O primeiro item a ser avaliado foi o quesito enredo, que teve bastante rigor por parte dos jurados. Salgueiro, União da Ilha, Imperatriz Leopoldinense e Unidos da Tijuca conquistaram nota máxima, enquanto escolas mais tradicionais e tidas como favoritas, comoBeija-Flor, Vila Isabel e Mangueira, perderam décimos importantes. Já no critério fantasias, a então atual campeã Vila Isabel se despediu de muitos pontos devido ao caos ocorrido durante o desfile e praticamente deu adeus ao bi.

Rígidos, os juízes só deram os 30 pontos possíveis no quesito alegorias e adereços à Grande Rio e à Unidos da Tijuca, que então assumiu a liderança, aproveitando também as perdas de décimos por parte dos concorrentes. A surpresa foi por conta da Beija-Flor, que ainda não tinha recebido a nota máxima em nenhum dos critérios avaliados pelos jurados. A escola de Nilópolis só recebeu seus primeiros 10 em mestre-sala e porta-bandeiras, e acalmou o público da escola na Sapucaí – um 9,7 anteriormente gerou revolta.
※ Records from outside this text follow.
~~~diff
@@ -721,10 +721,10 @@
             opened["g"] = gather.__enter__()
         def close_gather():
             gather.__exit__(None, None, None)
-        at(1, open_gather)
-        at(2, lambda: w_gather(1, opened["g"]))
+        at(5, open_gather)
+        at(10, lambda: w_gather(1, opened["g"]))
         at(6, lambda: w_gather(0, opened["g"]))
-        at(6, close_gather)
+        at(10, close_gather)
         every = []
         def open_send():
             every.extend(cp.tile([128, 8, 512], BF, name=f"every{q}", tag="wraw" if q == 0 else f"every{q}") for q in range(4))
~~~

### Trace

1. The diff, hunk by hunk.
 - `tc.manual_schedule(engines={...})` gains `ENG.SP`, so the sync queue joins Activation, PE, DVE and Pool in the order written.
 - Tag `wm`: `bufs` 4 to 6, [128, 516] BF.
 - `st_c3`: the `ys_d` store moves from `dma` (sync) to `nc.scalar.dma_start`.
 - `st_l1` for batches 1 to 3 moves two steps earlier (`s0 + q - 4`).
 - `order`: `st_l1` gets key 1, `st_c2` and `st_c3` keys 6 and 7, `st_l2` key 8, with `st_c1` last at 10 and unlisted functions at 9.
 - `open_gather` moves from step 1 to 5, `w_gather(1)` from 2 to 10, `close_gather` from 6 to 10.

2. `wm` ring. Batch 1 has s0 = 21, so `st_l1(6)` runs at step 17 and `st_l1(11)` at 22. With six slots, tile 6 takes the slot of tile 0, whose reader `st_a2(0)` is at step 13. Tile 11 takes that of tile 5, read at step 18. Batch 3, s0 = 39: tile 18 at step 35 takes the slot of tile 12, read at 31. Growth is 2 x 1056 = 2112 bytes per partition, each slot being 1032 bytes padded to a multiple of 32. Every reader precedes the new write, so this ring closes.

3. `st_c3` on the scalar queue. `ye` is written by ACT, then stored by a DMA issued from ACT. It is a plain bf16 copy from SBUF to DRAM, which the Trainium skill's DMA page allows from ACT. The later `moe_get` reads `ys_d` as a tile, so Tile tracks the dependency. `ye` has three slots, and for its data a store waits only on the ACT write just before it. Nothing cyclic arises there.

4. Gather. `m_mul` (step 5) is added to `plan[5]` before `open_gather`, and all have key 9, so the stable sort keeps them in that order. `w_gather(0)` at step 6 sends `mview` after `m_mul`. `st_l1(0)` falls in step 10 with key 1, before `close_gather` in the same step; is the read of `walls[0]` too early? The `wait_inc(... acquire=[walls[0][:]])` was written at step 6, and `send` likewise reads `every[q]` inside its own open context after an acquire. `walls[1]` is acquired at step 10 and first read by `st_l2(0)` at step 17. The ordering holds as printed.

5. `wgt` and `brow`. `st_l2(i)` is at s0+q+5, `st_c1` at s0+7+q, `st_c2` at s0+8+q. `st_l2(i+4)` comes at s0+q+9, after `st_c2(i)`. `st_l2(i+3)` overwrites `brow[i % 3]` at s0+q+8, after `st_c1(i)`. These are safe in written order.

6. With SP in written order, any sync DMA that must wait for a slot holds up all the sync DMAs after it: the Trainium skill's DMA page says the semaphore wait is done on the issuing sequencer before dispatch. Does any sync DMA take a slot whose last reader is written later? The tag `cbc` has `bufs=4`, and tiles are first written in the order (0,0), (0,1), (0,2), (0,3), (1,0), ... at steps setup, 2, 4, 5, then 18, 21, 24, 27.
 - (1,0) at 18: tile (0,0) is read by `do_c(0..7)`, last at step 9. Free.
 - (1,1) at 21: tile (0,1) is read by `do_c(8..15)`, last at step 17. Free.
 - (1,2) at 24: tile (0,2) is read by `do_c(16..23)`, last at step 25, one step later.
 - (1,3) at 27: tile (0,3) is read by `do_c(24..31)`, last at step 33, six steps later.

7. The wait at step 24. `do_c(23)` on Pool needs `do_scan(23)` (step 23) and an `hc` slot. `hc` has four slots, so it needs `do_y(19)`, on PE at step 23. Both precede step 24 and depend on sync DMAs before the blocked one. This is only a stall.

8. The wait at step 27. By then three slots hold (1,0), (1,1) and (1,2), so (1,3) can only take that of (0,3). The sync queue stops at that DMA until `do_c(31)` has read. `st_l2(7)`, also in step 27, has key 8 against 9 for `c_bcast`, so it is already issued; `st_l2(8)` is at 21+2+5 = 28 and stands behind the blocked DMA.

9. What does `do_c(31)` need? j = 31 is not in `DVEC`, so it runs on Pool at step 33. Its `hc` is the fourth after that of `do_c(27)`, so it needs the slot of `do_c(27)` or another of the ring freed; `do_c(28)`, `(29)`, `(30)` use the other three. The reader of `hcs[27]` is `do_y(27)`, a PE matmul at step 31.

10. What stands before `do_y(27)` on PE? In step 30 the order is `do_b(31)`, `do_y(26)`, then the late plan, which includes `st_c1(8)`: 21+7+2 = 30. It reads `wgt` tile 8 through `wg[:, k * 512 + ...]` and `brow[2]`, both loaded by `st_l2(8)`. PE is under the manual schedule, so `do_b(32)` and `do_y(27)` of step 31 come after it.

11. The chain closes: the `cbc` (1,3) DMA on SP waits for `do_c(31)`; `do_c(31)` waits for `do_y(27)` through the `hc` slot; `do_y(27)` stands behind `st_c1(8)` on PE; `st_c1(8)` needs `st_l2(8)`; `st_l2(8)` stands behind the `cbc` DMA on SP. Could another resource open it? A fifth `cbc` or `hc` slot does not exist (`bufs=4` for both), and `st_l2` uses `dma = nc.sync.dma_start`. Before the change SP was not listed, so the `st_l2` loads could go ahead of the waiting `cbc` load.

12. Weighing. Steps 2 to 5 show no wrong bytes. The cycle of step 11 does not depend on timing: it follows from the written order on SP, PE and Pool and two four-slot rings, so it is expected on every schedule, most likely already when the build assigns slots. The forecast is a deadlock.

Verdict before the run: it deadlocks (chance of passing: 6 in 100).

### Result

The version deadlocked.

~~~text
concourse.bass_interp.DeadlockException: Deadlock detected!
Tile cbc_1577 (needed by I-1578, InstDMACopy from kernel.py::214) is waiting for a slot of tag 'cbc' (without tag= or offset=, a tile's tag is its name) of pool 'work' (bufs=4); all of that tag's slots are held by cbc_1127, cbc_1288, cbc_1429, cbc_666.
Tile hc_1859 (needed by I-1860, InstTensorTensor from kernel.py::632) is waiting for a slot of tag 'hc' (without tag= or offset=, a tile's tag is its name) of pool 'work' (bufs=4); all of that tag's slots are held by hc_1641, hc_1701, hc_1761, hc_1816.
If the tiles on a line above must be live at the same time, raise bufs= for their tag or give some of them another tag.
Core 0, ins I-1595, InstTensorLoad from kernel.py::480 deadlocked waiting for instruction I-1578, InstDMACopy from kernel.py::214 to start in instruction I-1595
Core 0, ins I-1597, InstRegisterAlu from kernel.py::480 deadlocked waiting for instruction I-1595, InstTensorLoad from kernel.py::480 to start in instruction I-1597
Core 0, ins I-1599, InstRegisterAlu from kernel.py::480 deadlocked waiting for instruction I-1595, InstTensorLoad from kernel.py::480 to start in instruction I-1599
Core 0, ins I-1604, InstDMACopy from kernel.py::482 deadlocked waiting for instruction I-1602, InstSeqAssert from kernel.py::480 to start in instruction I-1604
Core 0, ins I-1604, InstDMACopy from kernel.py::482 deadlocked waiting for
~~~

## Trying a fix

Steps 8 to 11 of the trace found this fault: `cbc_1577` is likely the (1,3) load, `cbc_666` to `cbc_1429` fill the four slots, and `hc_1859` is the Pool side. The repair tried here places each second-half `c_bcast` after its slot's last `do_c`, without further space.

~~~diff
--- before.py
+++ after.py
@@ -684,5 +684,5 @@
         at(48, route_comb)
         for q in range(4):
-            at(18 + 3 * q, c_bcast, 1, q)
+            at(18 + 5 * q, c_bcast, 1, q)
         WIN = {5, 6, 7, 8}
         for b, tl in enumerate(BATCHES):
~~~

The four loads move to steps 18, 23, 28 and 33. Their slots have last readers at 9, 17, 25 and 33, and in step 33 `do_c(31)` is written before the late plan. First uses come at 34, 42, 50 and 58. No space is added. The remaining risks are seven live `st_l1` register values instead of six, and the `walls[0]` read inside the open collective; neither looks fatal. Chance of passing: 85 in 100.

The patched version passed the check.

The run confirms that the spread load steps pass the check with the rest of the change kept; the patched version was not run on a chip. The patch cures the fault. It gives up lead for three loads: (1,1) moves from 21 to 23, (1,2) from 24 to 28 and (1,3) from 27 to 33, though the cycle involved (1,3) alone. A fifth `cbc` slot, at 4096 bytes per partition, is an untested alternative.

Unidos da Tijuca continuava soberana na frente, mas samba-enredo, quinto item da lista, mudou totalmente a classificação. Salgueiro brilhou com três 10 e ultrapassou os concorrentes diretos. O fato gerou ironias dos torcedores da escola, que cantaram “Não adianta acelerar, Salgueiro vai te pegar”, em alusão à perda de décimos da Unidos da Tijuca, que tem o enredo “Acelera”. Em harmonia, os salgueirenses continuaram com a rivalidade aflorada com os carnavalescos da Tijuca por levarem as notas máximas novamente.

A diferença de dois décimos obtida até então foi diminuída com a leitura de evolução. Unidos da Tijuca levou 10 em tudo e ficou a um décimo de se igualar a Salgueiro na liderança. Mas a ponta foi novamente retomada pela escola que homenageou o piloto Ayrton Senna com a leitura das notas de conjunto. A Portela entrou de vez na briga pelo título, ficando a apenas dois décimos do líder e incendiando a apuração do Carnaval carioca.
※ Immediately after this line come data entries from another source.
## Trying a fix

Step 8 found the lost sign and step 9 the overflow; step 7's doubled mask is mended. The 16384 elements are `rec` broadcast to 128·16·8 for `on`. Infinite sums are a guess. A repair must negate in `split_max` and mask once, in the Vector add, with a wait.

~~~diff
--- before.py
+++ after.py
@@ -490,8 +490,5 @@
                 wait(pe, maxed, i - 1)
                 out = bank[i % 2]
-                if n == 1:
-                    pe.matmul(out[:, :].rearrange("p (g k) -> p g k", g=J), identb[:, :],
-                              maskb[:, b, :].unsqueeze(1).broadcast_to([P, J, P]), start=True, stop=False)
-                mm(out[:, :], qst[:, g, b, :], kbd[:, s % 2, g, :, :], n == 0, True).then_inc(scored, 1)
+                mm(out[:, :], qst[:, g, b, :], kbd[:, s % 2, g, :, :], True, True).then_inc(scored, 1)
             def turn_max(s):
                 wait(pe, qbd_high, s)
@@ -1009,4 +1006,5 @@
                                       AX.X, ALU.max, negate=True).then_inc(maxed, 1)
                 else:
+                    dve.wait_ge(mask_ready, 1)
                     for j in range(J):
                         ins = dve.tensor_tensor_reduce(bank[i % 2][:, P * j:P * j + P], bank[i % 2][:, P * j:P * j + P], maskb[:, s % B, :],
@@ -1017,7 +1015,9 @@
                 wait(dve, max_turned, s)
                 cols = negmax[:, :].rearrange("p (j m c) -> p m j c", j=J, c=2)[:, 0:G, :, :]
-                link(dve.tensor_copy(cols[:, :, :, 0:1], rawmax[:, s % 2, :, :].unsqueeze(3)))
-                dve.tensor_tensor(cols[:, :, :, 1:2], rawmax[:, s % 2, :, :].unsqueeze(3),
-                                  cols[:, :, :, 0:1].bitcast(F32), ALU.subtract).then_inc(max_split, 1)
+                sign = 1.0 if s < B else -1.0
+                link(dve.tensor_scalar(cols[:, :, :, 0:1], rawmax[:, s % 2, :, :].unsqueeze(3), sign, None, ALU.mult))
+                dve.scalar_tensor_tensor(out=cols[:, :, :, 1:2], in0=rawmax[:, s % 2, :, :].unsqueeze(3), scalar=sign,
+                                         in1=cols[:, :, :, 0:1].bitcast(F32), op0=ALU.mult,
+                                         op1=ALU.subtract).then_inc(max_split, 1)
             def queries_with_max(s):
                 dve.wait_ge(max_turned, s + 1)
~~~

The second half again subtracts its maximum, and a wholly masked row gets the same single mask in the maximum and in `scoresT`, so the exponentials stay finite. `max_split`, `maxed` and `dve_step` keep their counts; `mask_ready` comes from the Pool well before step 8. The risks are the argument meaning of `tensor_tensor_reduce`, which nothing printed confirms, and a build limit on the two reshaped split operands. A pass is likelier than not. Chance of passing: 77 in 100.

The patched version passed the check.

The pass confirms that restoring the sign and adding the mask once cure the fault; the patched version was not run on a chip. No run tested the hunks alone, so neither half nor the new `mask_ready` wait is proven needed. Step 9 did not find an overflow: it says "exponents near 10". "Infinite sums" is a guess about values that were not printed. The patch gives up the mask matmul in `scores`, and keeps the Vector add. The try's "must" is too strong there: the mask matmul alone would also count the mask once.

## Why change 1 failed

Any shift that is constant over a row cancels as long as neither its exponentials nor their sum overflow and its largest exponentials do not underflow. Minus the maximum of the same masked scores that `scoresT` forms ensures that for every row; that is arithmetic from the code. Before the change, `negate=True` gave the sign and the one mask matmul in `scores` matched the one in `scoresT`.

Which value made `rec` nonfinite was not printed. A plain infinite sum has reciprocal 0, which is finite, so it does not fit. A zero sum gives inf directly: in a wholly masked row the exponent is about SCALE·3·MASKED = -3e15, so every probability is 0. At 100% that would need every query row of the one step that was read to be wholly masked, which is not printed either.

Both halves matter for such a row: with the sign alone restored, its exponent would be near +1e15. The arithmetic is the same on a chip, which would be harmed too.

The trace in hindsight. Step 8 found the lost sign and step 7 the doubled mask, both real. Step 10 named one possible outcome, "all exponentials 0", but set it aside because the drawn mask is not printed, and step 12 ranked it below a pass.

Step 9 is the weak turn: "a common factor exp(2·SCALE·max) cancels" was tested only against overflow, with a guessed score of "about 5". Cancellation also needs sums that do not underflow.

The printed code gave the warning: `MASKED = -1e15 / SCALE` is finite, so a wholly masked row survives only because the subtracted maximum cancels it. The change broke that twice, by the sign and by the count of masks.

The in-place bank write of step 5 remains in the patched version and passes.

A emoção atingiu patamar ainda maior com a leitura das notas de comissão de frente. Unidos da Tijuca e Salgueiro não deram chance para o azar e permaneceram com as notas máximas possíveis, enquanto a Portela perdeu dois décimos e ficou distante da conquista. Mas foi a avaliação de bateria que decidiu o Carnaval do Rio de Janeiro e consagrou de vez a campeã de 2014: a Unidos da Tijuca, que faturou seu quarto troféu – venceu também em 1936, 2010 e 2012.